WHAT THE TASK REQUIRES -
Where the records below reach the line containing "- The bare step", start transcribing, and end with the line containing "prediction was wrong.**", exactly and with nothing else added.

======== EXTRACTED INFORMATION ========

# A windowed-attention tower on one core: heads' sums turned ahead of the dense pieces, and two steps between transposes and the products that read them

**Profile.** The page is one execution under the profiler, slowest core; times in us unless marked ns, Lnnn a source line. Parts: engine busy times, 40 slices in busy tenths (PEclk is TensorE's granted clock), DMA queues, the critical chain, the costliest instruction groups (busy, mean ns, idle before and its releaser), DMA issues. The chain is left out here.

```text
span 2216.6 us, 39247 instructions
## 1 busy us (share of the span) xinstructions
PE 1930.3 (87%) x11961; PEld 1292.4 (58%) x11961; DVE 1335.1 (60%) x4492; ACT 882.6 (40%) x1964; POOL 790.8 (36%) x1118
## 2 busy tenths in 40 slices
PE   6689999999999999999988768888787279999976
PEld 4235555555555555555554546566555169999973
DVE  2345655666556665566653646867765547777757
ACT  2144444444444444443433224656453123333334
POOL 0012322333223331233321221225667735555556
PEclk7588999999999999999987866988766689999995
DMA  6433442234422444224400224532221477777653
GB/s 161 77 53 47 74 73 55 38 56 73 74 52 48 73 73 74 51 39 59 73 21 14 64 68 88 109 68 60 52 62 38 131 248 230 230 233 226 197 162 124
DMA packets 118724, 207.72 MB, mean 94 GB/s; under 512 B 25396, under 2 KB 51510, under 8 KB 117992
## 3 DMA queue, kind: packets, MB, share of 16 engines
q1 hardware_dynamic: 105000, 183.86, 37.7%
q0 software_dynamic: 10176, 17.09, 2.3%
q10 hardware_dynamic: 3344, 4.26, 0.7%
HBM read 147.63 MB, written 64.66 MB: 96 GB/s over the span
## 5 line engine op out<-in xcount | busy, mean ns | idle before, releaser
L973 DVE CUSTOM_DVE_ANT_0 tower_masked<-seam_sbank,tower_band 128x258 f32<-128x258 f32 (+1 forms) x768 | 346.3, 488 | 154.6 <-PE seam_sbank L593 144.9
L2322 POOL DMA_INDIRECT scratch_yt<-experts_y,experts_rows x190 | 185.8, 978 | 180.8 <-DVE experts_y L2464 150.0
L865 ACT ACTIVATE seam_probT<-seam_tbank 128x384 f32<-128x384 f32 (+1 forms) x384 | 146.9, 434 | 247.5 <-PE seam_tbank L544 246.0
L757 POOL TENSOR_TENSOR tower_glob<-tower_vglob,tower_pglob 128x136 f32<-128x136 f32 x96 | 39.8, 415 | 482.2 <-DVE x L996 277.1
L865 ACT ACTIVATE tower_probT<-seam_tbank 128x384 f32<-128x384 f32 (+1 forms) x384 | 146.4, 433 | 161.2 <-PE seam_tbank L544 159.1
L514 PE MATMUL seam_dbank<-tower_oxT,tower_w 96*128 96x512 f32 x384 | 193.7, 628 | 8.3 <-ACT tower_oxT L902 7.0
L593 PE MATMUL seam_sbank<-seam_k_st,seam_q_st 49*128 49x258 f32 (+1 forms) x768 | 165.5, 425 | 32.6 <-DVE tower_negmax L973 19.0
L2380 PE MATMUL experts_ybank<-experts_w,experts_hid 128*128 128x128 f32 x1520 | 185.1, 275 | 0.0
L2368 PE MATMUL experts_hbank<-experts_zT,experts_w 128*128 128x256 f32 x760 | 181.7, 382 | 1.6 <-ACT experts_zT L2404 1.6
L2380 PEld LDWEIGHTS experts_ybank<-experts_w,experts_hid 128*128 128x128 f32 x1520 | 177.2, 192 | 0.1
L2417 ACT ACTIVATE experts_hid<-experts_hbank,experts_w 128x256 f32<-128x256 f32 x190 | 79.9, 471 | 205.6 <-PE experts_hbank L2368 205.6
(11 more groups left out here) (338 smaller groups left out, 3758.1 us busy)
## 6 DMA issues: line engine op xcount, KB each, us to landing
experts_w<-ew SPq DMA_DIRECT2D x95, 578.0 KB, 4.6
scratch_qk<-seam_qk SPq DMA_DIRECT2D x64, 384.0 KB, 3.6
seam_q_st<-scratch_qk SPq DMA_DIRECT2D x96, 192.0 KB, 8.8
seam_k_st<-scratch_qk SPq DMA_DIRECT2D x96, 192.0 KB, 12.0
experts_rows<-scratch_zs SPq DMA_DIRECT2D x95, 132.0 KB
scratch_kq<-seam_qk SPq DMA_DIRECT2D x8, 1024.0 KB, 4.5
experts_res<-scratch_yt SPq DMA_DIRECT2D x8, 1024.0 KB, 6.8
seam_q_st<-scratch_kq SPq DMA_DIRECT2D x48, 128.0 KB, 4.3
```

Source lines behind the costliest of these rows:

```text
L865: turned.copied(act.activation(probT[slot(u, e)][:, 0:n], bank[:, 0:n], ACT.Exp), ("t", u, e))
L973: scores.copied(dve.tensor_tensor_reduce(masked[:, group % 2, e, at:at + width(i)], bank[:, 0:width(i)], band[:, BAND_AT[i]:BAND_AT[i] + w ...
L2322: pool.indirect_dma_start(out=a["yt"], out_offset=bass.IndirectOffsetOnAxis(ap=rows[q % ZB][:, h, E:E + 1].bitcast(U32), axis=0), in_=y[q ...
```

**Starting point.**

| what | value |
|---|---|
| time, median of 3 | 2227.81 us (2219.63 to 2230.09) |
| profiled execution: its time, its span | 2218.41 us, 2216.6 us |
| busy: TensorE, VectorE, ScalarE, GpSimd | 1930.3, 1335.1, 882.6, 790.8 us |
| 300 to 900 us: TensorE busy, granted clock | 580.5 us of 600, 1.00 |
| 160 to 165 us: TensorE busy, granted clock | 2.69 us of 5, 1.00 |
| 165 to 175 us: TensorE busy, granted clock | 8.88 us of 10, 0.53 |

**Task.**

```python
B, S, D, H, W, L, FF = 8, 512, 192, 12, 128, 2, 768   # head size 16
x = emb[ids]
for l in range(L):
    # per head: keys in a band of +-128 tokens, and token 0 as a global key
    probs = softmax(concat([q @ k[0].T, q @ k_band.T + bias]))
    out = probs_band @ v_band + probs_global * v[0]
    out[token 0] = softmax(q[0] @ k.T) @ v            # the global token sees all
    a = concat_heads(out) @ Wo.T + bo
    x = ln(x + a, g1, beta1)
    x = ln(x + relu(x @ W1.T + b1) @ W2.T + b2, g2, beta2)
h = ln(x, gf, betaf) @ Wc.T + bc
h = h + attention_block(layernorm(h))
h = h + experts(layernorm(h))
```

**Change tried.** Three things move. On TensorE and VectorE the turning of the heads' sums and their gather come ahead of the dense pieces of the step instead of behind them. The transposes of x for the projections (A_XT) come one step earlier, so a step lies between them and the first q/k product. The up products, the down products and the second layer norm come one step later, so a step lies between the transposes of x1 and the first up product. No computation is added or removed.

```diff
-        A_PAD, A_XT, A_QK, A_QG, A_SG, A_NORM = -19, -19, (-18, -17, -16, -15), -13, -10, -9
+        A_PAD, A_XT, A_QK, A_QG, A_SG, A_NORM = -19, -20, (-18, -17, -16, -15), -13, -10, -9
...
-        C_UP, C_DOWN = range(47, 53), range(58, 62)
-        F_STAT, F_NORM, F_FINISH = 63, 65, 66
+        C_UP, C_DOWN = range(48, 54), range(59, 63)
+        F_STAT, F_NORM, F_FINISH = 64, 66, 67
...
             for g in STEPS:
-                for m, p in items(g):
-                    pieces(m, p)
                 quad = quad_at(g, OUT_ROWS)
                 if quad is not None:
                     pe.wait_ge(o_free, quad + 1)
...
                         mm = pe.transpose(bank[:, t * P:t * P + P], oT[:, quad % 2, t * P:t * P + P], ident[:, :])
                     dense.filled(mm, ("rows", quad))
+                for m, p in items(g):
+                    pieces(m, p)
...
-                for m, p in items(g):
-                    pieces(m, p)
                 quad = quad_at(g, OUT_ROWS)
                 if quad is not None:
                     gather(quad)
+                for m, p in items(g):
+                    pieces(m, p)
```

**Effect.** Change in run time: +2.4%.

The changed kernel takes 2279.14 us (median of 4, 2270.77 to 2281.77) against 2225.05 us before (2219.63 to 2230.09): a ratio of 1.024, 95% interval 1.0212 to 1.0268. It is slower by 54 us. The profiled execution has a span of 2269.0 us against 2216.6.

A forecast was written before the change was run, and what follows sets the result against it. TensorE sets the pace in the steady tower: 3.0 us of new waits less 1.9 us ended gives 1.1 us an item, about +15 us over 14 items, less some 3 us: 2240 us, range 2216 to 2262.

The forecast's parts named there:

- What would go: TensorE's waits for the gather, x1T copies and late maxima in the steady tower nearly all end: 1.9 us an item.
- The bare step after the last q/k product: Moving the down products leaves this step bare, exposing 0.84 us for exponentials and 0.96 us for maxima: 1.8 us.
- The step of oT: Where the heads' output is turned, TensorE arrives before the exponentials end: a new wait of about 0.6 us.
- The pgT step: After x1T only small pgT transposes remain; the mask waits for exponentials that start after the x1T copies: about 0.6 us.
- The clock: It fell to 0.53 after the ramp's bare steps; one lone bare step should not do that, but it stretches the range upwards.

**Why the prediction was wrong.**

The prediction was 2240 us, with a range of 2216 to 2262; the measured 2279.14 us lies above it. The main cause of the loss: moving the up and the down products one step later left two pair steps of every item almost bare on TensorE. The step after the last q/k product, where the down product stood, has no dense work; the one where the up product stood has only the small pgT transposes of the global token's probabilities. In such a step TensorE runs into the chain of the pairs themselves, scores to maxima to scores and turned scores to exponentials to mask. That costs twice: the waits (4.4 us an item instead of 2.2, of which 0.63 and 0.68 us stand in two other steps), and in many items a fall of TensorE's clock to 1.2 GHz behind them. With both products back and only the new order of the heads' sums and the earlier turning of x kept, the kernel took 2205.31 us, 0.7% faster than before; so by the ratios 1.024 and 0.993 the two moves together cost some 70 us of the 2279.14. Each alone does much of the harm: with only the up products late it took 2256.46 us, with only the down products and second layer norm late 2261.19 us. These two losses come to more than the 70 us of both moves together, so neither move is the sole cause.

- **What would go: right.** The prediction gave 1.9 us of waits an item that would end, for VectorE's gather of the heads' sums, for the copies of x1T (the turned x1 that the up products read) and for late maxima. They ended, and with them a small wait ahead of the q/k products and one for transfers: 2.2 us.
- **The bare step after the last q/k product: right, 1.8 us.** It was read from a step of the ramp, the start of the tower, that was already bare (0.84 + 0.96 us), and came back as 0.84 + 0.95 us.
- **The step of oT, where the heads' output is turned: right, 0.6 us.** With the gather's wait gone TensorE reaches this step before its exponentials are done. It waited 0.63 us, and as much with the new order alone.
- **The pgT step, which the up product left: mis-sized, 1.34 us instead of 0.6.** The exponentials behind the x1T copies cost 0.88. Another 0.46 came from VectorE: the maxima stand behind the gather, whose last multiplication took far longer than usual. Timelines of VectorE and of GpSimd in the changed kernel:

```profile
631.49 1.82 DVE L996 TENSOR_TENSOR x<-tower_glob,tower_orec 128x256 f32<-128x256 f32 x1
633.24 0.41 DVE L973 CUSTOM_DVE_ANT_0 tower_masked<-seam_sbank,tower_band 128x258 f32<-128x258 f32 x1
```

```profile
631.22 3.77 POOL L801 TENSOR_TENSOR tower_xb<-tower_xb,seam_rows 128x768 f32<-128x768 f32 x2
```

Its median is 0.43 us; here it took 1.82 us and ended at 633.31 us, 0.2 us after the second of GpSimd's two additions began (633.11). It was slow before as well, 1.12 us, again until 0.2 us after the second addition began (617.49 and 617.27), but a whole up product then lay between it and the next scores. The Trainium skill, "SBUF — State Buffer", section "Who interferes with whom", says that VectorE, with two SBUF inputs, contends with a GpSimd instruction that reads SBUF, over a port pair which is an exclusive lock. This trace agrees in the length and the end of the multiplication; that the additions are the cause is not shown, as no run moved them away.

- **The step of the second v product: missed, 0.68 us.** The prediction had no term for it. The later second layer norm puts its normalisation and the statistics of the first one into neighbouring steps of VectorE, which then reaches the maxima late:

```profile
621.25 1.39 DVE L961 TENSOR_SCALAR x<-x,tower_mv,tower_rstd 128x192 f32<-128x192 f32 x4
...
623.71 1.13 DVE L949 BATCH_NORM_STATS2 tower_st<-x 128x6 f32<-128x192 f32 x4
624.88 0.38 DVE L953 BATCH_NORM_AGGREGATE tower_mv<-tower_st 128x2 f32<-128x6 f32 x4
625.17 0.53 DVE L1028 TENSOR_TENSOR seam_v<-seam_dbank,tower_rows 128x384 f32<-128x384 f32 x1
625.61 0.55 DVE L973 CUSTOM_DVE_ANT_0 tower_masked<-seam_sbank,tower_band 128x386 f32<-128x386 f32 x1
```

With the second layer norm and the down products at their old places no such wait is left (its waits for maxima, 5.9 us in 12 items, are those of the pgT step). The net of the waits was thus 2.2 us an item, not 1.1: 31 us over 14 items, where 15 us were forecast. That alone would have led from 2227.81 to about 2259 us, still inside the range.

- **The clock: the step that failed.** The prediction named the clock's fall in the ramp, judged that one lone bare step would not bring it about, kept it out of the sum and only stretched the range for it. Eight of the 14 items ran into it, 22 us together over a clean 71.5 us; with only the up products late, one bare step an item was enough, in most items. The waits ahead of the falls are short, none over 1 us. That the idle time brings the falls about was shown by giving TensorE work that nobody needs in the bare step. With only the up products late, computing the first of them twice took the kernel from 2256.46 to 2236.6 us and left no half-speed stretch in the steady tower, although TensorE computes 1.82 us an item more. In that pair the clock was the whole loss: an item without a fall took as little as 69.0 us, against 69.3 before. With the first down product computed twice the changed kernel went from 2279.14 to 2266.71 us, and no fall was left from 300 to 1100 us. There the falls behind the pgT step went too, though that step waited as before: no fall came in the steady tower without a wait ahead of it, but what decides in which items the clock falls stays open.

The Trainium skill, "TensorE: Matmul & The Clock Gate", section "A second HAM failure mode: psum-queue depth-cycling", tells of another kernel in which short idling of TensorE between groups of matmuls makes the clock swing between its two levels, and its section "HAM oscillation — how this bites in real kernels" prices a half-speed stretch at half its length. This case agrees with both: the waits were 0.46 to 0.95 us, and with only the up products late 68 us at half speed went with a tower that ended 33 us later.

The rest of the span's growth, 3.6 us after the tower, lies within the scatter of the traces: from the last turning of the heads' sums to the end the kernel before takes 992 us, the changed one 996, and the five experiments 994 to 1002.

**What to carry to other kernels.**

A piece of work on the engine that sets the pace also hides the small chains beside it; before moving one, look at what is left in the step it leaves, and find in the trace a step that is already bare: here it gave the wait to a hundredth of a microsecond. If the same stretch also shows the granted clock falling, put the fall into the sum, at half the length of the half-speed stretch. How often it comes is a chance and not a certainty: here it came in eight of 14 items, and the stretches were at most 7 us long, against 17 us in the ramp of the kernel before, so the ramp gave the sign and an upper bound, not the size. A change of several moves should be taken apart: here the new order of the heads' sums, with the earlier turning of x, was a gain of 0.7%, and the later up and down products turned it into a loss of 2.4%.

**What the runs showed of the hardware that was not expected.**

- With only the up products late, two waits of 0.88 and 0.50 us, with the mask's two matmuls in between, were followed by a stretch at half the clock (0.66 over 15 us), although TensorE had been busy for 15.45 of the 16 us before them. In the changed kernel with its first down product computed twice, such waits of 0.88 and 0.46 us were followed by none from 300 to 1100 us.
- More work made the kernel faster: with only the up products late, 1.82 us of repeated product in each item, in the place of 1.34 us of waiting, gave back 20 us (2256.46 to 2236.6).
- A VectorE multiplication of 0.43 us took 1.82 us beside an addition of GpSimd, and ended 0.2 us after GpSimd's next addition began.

========

RESPONSE -
- The bare step after the last q/k product: Moving the down products leaves this step bare, exposing 0.84 us for exponentials and 0.96 us for maxima: 1.8 us.
- The step of oT: Where the heads' output is turned, TensorE arrives before the exponentials end: a new wait of about 0.6 us.
- The pgT step: After x1T only small pgT transposes remain; the mask waits for exponentials that start after the x1T copies: about 0.6 us.
- The clock: It fell to 0.53 after the ramp's bare steps; one lone bare step should not do that, but it stretches the range upwards.

**Why the prediction was wrong.**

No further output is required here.